== WHAT THE EXERCISE ASKS ==
Looking at the listing below, retype exactly the lines starting at the one containing "the assert, and" and ending at the one containing "- Lot loop and", both included, and nothing else.
START EXERCISE MATERIALS
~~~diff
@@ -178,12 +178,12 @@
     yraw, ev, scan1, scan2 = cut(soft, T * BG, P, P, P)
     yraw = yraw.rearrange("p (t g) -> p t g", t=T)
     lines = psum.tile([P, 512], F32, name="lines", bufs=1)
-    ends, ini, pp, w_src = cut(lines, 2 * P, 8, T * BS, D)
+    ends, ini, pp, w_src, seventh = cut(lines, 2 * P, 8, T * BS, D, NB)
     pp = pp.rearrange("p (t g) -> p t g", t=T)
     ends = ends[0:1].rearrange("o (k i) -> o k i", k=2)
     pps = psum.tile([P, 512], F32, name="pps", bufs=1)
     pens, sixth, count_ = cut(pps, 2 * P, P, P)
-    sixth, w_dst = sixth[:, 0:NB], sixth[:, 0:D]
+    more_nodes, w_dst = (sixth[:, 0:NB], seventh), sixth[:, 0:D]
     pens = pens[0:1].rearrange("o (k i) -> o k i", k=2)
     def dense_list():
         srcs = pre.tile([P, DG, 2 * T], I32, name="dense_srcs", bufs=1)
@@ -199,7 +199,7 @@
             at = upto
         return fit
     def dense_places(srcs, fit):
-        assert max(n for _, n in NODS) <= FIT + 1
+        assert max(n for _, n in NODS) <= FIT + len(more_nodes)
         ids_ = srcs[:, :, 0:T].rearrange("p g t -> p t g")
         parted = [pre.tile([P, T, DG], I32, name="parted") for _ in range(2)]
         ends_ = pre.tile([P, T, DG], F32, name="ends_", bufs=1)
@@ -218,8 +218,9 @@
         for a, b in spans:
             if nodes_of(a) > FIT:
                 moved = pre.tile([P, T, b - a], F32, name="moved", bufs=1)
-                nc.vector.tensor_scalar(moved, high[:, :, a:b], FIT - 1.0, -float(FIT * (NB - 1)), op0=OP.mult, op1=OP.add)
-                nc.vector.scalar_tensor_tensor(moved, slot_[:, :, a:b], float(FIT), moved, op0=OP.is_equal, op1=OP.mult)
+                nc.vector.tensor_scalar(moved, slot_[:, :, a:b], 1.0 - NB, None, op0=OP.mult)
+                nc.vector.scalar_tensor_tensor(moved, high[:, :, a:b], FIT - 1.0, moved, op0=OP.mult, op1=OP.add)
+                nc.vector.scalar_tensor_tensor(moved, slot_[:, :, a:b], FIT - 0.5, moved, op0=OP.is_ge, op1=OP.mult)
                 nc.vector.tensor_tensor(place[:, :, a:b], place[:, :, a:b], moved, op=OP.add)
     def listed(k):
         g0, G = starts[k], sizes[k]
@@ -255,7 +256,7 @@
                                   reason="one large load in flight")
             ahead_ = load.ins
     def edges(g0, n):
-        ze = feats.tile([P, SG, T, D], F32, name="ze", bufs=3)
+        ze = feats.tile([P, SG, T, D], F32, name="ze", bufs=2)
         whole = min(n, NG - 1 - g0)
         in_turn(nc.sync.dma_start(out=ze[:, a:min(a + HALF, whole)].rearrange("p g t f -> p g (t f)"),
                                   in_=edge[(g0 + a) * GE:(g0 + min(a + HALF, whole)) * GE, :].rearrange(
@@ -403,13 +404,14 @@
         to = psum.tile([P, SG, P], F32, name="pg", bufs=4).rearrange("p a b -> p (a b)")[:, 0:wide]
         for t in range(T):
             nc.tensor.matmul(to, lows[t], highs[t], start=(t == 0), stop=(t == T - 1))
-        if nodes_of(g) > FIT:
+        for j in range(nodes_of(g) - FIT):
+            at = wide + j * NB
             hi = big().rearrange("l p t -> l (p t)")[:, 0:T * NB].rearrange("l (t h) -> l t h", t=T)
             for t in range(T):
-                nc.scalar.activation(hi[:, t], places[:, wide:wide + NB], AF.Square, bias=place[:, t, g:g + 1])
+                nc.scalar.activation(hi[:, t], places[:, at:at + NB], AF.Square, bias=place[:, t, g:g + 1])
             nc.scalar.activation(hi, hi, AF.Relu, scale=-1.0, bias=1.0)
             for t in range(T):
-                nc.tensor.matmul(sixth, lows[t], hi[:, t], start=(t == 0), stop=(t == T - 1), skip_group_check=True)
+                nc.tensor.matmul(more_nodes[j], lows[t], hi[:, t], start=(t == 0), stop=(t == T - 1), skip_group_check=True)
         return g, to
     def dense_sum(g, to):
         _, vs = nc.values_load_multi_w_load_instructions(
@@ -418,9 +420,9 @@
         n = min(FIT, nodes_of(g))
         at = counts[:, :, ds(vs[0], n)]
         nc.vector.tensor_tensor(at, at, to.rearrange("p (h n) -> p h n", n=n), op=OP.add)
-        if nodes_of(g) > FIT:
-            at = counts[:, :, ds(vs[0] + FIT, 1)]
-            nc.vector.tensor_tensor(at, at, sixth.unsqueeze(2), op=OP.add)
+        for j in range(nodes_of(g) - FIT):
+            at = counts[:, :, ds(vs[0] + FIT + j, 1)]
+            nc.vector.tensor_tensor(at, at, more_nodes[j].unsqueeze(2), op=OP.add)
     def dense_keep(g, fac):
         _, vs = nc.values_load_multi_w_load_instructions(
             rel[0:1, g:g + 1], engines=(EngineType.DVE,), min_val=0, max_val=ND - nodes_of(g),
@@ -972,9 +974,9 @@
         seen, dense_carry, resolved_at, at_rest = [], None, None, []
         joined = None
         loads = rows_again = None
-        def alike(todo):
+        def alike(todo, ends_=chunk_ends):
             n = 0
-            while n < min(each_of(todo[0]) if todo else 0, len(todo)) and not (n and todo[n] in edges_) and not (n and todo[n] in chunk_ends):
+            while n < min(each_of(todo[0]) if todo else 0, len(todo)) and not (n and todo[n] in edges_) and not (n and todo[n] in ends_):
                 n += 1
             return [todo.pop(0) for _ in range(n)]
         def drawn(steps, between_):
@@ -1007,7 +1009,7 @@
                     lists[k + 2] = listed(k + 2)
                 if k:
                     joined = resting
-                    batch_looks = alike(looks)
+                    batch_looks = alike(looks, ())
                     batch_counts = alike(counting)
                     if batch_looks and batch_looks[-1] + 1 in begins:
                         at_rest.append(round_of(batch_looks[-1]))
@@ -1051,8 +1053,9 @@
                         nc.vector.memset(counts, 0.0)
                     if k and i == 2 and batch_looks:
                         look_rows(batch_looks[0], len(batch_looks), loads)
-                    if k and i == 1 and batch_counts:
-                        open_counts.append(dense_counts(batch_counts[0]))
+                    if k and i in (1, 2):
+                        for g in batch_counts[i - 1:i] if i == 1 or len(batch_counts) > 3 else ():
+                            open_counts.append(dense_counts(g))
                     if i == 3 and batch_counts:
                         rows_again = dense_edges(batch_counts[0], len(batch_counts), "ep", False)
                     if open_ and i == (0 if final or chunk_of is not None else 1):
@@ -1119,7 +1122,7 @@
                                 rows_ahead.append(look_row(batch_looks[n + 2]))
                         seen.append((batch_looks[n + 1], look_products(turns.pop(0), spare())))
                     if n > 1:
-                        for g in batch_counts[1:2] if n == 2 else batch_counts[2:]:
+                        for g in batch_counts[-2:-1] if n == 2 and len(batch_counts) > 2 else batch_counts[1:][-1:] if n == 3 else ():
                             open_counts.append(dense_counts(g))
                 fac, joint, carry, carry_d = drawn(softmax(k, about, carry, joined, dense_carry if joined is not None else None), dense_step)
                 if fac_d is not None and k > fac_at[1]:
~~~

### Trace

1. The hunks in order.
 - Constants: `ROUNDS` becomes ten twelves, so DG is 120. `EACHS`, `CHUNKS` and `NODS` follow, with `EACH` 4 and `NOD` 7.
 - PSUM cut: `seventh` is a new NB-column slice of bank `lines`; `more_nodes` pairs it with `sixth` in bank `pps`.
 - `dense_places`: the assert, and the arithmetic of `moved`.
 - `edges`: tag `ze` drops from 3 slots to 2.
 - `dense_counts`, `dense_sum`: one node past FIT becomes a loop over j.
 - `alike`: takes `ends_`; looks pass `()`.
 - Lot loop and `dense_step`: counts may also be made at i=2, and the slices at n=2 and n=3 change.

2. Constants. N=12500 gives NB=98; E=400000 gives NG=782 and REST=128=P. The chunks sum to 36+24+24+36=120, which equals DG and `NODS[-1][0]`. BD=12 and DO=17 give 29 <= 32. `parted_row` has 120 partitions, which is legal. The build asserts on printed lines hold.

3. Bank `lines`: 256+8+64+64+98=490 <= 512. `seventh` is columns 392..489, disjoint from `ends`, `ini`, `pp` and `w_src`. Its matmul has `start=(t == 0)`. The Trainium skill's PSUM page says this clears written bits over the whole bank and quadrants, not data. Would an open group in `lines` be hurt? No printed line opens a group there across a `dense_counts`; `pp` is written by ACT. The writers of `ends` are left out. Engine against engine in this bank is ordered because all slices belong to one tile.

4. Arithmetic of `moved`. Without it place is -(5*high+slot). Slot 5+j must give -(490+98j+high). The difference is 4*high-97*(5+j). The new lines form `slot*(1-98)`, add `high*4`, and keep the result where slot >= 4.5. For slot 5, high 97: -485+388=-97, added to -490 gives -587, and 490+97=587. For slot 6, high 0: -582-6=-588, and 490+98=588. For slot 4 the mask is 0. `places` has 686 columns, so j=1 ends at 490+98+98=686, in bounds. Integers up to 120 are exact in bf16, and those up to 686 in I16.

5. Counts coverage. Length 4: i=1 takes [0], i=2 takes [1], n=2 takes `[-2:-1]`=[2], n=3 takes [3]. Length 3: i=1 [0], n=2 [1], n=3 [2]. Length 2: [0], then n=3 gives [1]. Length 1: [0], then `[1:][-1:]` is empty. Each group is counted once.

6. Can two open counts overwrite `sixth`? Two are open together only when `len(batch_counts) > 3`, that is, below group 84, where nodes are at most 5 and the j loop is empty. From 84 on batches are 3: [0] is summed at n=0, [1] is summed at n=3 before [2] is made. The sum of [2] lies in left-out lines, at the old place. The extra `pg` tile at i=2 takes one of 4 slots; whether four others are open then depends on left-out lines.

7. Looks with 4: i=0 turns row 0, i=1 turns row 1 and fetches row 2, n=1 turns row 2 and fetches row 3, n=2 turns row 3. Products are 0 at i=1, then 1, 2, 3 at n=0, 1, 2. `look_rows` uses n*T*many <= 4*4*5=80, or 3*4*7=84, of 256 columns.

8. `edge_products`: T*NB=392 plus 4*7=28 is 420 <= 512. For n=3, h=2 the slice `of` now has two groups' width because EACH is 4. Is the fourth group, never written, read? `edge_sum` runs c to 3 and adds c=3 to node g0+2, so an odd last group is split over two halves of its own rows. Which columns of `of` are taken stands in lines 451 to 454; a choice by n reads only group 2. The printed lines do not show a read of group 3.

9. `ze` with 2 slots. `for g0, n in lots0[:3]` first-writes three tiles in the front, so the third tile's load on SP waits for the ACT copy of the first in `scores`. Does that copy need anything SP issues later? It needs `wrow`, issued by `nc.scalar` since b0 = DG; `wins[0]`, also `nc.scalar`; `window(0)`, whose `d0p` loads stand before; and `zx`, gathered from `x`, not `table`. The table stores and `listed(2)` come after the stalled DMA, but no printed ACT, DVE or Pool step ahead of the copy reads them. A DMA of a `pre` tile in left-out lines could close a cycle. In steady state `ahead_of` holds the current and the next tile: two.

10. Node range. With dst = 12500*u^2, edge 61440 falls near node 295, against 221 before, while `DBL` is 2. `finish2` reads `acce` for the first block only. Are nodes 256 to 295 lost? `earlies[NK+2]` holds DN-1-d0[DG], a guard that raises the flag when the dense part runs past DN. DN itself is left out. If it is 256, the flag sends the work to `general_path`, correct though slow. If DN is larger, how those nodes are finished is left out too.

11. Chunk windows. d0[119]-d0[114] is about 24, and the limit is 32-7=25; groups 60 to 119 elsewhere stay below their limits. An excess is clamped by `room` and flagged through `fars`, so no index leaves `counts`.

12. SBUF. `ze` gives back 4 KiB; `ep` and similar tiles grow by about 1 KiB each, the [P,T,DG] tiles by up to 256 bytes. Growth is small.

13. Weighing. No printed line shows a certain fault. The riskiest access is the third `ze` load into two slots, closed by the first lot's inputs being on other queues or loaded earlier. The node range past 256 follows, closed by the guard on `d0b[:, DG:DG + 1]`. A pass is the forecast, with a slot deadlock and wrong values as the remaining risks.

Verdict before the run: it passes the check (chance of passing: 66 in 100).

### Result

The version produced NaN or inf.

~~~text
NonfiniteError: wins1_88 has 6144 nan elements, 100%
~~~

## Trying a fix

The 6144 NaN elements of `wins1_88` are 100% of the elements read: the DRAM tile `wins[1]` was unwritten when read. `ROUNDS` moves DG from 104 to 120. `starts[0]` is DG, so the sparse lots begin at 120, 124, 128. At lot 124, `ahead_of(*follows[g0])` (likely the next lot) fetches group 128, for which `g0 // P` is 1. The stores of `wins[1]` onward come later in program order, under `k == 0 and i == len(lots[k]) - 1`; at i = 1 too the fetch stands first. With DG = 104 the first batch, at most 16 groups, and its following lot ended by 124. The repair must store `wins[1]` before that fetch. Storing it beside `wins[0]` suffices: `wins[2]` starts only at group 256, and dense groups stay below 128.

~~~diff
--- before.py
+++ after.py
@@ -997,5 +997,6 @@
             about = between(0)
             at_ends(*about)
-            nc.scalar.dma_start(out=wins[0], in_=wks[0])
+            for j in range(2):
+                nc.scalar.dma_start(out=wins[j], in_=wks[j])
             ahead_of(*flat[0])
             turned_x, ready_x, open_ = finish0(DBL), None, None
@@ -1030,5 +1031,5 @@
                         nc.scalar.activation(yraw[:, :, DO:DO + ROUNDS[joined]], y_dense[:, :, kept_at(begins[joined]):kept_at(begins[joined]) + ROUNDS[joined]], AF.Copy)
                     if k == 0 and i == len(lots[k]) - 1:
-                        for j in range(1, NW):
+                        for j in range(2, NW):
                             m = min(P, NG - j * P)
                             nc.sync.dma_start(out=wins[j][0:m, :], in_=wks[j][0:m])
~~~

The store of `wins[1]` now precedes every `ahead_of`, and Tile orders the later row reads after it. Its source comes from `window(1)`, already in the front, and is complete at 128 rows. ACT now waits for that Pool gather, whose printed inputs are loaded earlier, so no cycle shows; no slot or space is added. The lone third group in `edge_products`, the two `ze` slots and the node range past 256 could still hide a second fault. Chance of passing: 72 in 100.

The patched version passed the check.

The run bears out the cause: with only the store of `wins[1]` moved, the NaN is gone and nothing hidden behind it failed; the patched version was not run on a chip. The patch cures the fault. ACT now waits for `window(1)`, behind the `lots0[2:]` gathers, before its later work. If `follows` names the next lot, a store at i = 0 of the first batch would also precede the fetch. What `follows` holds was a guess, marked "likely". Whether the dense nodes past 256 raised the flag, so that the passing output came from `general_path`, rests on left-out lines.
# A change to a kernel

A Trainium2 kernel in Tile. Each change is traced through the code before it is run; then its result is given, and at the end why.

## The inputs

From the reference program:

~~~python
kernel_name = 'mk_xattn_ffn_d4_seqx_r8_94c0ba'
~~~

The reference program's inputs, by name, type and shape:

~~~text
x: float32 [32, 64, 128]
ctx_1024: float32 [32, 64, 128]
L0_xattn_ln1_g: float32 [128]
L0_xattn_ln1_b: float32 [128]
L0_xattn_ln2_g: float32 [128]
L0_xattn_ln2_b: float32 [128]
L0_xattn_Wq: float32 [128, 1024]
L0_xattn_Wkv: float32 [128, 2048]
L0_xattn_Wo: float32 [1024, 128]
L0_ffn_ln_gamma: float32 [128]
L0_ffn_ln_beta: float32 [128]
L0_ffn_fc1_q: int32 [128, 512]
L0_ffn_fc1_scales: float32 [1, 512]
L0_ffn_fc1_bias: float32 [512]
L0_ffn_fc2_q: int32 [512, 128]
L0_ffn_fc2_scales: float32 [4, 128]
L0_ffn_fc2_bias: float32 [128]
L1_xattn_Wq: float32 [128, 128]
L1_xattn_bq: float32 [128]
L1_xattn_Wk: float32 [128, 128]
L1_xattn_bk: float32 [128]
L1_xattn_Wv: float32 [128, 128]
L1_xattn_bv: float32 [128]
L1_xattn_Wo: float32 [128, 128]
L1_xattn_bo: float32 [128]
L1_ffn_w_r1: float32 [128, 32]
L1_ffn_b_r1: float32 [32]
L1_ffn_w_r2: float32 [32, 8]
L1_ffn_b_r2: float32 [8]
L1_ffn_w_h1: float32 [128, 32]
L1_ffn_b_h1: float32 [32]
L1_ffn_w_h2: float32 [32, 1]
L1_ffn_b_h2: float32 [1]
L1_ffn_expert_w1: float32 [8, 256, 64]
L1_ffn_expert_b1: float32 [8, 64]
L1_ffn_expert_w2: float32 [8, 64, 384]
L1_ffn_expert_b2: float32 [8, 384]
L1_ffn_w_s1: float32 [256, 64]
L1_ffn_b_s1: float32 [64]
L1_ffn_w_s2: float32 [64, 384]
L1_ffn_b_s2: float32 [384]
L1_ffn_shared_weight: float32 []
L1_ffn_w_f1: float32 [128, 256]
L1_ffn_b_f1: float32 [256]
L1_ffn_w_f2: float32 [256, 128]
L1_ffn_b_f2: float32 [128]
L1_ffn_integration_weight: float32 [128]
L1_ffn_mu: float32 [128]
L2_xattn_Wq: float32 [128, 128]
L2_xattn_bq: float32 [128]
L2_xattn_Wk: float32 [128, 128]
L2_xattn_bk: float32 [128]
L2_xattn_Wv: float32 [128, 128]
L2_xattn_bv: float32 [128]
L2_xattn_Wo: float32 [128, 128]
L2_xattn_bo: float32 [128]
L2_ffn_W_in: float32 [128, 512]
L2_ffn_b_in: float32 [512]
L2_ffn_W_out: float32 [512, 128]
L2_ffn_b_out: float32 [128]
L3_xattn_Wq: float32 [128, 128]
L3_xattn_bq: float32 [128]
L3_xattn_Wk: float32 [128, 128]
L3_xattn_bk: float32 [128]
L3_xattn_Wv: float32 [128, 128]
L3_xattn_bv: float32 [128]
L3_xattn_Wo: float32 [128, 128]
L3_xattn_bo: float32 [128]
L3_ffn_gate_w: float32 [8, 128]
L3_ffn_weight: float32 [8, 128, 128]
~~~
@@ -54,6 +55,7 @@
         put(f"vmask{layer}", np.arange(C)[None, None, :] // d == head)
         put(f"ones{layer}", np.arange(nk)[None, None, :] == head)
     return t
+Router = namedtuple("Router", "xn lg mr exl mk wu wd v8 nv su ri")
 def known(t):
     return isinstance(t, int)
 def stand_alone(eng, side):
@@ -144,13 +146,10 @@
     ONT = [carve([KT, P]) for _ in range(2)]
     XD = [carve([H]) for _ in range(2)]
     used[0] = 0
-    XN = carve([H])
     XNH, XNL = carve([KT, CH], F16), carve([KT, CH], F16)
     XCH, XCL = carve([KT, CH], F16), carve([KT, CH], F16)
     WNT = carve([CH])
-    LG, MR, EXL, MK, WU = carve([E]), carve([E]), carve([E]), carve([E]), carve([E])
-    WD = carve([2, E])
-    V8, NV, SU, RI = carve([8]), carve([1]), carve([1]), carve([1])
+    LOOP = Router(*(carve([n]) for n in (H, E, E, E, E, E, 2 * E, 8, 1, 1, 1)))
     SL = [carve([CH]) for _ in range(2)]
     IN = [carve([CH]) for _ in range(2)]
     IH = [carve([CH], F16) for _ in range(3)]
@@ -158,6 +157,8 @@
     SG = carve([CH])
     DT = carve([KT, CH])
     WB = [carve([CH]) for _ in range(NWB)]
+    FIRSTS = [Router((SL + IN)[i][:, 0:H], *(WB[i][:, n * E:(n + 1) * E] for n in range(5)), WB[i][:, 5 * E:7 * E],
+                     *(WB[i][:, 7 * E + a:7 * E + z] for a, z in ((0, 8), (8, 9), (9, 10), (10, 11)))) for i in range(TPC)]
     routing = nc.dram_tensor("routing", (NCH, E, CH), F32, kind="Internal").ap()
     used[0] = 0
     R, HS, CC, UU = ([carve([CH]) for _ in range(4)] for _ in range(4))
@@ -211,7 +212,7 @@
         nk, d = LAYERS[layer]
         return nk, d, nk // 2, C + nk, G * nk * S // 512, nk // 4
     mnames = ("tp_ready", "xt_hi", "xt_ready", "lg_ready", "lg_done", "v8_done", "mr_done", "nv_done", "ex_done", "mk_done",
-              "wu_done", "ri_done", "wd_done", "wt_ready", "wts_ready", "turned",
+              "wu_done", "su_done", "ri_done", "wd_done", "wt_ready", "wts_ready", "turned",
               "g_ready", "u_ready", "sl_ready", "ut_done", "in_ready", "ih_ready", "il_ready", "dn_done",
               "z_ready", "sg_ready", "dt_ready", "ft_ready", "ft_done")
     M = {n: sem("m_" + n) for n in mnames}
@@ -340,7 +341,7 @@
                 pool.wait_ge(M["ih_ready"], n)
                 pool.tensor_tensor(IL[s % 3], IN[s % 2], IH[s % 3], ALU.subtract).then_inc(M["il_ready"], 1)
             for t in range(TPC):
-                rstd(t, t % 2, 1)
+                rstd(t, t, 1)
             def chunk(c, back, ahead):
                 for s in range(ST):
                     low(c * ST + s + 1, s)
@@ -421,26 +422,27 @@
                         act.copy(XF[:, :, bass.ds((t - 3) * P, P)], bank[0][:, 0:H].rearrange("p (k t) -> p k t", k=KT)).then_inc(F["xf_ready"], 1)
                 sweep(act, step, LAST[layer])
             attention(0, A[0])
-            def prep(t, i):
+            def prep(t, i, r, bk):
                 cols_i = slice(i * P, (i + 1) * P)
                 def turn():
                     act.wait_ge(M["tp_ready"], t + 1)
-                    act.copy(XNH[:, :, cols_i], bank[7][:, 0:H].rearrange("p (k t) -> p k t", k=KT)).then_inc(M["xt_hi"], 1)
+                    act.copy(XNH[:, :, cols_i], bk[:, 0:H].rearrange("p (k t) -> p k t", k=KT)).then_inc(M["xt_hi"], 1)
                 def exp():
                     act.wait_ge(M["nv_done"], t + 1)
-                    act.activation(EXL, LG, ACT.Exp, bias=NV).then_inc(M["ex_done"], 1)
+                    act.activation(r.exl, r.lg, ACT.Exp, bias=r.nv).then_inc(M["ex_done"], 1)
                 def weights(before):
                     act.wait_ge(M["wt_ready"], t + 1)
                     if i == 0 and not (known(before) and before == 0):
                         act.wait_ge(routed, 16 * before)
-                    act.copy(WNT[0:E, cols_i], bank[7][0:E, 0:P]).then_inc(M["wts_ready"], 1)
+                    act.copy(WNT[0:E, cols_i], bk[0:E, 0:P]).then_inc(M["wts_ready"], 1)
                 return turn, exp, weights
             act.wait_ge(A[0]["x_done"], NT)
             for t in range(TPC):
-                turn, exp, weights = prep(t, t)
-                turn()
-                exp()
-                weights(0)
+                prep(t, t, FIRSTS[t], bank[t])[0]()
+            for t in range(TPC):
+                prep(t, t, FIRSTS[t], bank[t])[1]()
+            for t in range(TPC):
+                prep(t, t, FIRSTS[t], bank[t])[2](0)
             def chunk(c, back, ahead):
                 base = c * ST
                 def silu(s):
END EXERCISE MATERIALS
== TASK OUTPUT ==
 - `dense_places`: the assert, and the arithmetic of `moved`.
 - `edges`: tag `ze` drops from 3 slots to 2.
 - `dense_counts`, `dense_sum`: one node past FIT becomes a loop over j.
 - `alike`: takes `ends_`; looks pass `()`.
 - Lot loop and `dense_step`: counts may also be made at i=2, and the slices at n=2 and n=3 change.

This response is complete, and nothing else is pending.